This quote by Claude Bernard appears in his native French in his book Introduction à l'étude de la médecine expérimentale (1865), as “Il ne fallait jamais faire des expériences pour confirmer ses idées, mais simplement pour les contrôler.” The version in English appeared in a translation by Henry Copley Green, An Introduction to the Study of Experimental Medicine (1957). In his original text, Bernard footnoted that he had previously expressed this idea in Leçons sur les propriétés et les altérations des liquides de l’organisme (1859), Première leçon.
In the translation, we can read a more complete quote:
“Men who have excessive faith in their theories or ideas are not only ill prepared for making discoveries; they also make very poor observations.
Of necessity, they observe with a preconceived idea, and when they devise an experiment, they can see, in its results, only a confirmation of their theory. In this way they distort observation and often neglect very important facts because they do not further their aim. This is what made us say elsewhere that
we must never make experiments to confirm our ideas, but simply to control them; which means, in other terms, that one must accept the results of experiments as they come, with all their unexpectedness and irregularity.”
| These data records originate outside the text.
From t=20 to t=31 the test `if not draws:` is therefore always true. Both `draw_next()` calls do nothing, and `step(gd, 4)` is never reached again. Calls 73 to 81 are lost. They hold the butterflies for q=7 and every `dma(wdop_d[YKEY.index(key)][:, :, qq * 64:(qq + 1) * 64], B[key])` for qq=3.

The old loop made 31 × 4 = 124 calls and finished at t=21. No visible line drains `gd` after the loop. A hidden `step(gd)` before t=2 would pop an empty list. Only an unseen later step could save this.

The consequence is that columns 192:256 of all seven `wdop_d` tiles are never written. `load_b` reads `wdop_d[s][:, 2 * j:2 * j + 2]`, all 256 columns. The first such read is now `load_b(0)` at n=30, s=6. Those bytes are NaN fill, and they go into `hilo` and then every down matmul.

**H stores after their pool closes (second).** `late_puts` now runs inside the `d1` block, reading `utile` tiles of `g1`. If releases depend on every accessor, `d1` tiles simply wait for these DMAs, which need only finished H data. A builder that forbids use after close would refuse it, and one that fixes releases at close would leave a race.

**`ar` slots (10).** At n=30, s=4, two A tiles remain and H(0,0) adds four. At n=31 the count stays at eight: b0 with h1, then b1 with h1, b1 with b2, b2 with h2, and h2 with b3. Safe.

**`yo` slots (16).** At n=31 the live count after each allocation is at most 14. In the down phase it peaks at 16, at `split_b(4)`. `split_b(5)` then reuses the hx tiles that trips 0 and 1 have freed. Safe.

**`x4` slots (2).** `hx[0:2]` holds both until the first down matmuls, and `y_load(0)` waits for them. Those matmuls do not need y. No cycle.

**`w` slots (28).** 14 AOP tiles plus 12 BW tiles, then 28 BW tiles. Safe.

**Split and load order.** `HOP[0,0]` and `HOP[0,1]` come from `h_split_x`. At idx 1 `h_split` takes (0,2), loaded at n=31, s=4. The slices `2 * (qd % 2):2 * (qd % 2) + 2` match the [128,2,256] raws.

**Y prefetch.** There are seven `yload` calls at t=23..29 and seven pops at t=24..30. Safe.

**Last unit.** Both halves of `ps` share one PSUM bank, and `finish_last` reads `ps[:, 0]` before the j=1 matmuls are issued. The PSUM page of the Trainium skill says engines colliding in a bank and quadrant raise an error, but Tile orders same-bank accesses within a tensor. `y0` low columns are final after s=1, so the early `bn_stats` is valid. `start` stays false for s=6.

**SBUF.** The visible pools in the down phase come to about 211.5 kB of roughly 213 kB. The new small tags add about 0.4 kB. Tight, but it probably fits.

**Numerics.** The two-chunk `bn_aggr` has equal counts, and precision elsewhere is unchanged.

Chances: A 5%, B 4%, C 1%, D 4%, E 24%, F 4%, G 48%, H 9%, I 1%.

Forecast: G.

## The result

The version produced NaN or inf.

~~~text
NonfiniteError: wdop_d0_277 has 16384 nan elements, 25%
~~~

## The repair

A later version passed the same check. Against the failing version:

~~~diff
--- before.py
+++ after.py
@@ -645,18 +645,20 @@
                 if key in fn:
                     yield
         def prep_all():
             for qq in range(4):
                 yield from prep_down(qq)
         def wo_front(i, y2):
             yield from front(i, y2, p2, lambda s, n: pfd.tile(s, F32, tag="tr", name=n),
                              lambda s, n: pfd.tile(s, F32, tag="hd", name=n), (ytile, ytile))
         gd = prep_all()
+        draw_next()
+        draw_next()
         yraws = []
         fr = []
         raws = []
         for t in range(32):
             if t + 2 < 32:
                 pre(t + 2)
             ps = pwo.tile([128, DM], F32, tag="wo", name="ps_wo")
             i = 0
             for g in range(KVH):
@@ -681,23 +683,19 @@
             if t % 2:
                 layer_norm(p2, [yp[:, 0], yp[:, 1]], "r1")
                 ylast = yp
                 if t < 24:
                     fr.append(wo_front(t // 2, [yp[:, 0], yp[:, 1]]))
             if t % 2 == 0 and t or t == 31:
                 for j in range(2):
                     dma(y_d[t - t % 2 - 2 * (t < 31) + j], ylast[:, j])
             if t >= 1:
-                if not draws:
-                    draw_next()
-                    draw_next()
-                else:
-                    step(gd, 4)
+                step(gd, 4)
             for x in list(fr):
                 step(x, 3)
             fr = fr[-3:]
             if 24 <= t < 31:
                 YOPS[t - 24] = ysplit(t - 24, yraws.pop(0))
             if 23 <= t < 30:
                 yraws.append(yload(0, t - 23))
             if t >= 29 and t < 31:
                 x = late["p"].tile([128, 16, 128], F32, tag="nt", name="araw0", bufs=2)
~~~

Bernard continues: “But it happens further quite naturally that men who believe too firmly in their theories, do not believe enough in the theories of others.
So the dominant idea of these despisers of their fellows is to find others’ theories faulty and to try to contradict them. The difficulty, for science, is still the same. They make experiments only to destroy a theory, instead of to seek the truth. At the same time, they make poor observations, because they choose among the results of their experiments only what suits their object, neglecting whatever is unrelated to it, and carefully setting aside everything which might tend toward the idea they wish to combat. By these two opposite roads, men are thus led to the same result, that is, to falsify science and the facts.”
Sadly, these words written by Bernard 150 years ago still ring so true in our time. For example, consider how climate change deniers of today selectively cherry-pick data to support their preconceived intended outcome. Read Bernard’s words above with this modern example in mind, and you may better understand how he was writing about the struggles he knew for valid theories based carefully on facts to prevail against the deniers of his own time.
Text by Webmaster with quotes from
Introduction à l'étude de la médecine expérimentale (1865), 67-68. Translation from Henry Copley Green,
An Introduction to the Study of Experimental Medicine (1957), 38. Bernard footnoted that he had expressed this idea earlier in
Leçons sur les propriétés et les altérations des liquides de l’organisme (1859), Première leçon.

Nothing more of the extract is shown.